La période de la Renaissance (en 5e et en Seconde) se prête fort bien à l’étude de « la civilisation des mœurs ». Il s’agit alors de montrer, de façon certes un peu réductrice, mais néanmoins démonstrative d’un certain conditionnement social, la différence sous forme de portrait entre l’homme médiéval, en proie à l’exacerbation des passions et des sentiments, et l’homme « renaissant » et de l’époque moderne qui apprend à dompter ses pulsions et extériorise moins ses sentiments. L’apprentissage de la civilisation est celui de la politesse. On mettra ainsi à profit l’utilisation démonstrative en classe de quelques exemples choisis dans le chapitre V de La civilisation des mœurs : le cas concret et toujours édifiant des manières de table (faire moins de bruit en mangeant, ne plus utiliser son corps directement mais des accessoires de table comme la fourchette) et montrer ainsi l’influence de l’Italie à la Renaissance puis de la Cour de France à Versailles au XVIIe et XVIIIe siècle à travers l’Europe.

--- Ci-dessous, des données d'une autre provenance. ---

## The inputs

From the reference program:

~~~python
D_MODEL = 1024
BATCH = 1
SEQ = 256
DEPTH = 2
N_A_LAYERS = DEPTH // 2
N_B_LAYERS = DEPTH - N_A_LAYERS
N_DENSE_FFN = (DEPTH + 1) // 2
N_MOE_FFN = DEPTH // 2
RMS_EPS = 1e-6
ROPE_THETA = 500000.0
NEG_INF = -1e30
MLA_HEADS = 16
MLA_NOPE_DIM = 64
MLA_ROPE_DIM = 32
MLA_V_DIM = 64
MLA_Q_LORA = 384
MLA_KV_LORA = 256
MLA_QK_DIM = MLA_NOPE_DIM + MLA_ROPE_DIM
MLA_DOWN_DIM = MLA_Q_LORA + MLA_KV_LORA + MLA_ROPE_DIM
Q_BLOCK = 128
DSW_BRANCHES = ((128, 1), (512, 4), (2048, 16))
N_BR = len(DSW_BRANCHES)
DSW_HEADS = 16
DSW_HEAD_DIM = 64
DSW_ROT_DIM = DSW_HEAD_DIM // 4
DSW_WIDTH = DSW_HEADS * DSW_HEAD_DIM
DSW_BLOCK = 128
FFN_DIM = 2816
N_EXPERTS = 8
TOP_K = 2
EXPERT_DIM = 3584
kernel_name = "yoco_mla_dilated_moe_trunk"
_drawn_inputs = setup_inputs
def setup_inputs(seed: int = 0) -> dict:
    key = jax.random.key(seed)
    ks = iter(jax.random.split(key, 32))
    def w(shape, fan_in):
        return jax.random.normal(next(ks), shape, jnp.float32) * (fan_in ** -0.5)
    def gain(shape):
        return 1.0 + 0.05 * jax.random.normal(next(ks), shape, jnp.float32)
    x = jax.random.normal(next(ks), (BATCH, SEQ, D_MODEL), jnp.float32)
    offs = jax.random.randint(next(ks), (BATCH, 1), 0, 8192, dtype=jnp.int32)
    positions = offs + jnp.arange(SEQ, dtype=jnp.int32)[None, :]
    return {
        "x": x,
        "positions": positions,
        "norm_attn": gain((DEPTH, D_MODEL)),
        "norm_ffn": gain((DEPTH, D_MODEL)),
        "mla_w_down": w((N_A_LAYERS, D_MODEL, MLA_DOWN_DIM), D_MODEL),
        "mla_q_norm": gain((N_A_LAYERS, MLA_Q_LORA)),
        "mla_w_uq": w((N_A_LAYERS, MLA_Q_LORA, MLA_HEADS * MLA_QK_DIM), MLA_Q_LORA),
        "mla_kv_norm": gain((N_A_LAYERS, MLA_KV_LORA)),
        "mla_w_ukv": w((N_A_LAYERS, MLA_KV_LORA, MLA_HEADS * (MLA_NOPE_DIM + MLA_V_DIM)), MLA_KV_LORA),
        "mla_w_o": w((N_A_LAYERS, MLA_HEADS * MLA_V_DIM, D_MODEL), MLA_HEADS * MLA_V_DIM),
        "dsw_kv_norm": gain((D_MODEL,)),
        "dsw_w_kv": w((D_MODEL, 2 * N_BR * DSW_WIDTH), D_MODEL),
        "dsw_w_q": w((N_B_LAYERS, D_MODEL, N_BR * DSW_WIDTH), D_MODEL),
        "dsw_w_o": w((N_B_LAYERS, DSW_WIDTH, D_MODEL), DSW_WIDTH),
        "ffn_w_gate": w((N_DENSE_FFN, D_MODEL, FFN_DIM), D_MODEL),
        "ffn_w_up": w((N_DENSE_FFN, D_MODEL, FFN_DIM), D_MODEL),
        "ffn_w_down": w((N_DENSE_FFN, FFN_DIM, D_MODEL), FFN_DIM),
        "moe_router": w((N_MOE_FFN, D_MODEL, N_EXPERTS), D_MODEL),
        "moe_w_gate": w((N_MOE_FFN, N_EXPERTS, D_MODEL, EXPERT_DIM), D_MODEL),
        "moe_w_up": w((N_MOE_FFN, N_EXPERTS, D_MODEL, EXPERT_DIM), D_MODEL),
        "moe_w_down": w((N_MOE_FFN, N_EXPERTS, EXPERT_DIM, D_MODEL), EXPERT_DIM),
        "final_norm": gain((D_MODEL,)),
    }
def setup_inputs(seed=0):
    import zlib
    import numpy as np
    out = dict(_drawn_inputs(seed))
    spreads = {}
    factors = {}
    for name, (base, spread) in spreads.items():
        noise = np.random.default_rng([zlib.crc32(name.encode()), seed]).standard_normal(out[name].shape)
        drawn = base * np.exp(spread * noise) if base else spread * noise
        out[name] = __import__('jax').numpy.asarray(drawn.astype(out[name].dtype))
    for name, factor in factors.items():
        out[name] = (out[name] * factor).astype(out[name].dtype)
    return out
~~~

Sur un plan social et politique, le cours permet de valoriser « l’apogée » de l’histoire nationale, moment où la France devient alors un modèle social à travers ses manières de cour, considérées universellement (en Europe et dans les catégories supérieures de la société !) comme prestigieuses et bienséantes, basées sur le respect de l’étiquette et des convenances. La cour de France est aussi le reflet politique de la supériorité de la noblesse curiale (utiliser un extrait de Le bourgeois gentilhomme de Molière pour montrer le caractère d’exception de la noblesse d’alors, « singée » par le personnage du bourgeois, parvenu stupide en mal de reconnaissance sociale) mais également de sa domestication progressive.